1) test g.cpp with cocl , it is ok! linaro@linaro-alip:~/test/hello/cpp5-cocl$ ./g Using Imagination Technologies , OpenCL platform: PowerVR Rogue Using OpenCL device: PowerVR Rogue G6230 building kernel _z8setValuePfif ... built clfinish version g finished ok a[0]=555 a[1]=555 a[2]=123 a[3]=555 a[4]=555

2) I always use fPIC .

3) There must be something embedded inside the -hostpatched-ll or -hostpatched.o file that somehow modifies the behavior of the GPU driver. I think so!

4) I have another question: how patch-hostside convert duda-sample.cufile's cuda-host code to libcocl's code? It's magic.

alephman commented 8 years ago

The -fPIC parameter changes the ll file's structure? without fPIC, g++ will cause error then it's in linking stage.

g++ -Wl,-rpath,/usr/local/lib -Wl,-rpath,$ORIGIN -o g g.o -L/usr/local/lib -lcocl -lclblast -lOpenCL -leasycl -lclew -lpthread /usr/bin/ld: g.o: relocation R_AARCH64_ADR_PREL_PG_HI21 against external symbol _ZSt4cout@@GLIBCXX_3.4' can not be used when making a shared object; recompile with -fPIC /usr/bin/ld: g.o(.text+0x108): unresolvable R_AARCH64_ADR_PREL_PG_HI21 relocation against symbol_ZSt4cout@@GLIBCXX_3.4' /usr/bin/ld: final link failed: Bad value collect2: error: ld returned 1 exit status /usr/local/bin/../share/cocl/cocl.Makefile:41: recipe for target 'g' failed make: *\ [g] Error 1

hughperkins commented 8 years ago

how patch-hostside convert duda-sample.cufile's cuda-host code to libcocl's code? It's magic.

Yes! :-)

But more seriously:

hughperkins commented 8 years ago

The -fPIC parameter changes the ll file's structure?

It makes the symbols relocatable. It wont affect the ll files. It affects the .o file.
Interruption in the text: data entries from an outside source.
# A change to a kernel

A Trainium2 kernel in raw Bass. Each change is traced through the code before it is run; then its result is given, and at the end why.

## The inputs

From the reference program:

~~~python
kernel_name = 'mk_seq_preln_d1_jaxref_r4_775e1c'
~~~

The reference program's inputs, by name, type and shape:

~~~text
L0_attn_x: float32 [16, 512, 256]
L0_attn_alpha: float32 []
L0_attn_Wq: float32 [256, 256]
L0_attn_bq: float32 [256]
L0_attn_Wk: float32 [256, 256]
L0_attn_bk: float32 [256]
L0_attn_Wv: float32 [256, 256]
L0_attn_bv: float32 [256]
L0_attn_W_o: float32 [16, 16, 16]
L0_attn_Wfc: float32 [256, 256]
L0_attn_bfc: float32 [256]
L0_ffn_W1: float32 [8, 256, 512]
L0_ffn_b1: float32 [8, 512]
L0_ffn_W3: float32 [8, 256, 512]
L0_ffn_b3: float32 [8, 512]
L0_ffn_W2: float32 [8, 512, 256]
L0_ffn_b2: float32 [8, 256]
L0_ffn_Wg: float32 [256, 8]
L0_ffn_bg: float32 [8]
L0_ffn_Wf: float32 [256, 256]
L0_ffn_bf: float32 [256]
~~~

This step:

- llvm converts -hostpatched.ll => .o (compile time)
hughperkins commented 8 years ago

how patch-hostside convert duda-sample.cufile's cuda-host code to libcocl's code? It's magic.

Another way of ansewring this: it loads it using llvm C++ API, and hacks around with it, then it saves it. It's a c++ program, that uses llvm C++ API to hack the ll file. The code is in patch-hostside.cpp

alephman commented 8 years ago

That's really cool!

alephman commented 8 years ago

during this time, I want to test your eigen-on-cl on my arm board,any suggestion or readme for that?

hughperkins commented 8 years ago

One thing you could try, whilst I think of something cleverer. First dump the kernel:

COCL_DUMP_KERNEL=1 ./cuda_sample

... it should creat a file /tmp/out.cl. Zip that, and put it somewhere that I can take a look at it. Then run, using that file:

COCL_LOAD_KERNEL=1 ./cuda_sample

... it should display a message like 'loading kernel', and means it's using whatever is in /tmp/out.cl. Can you paste the full output of both commands to gist please?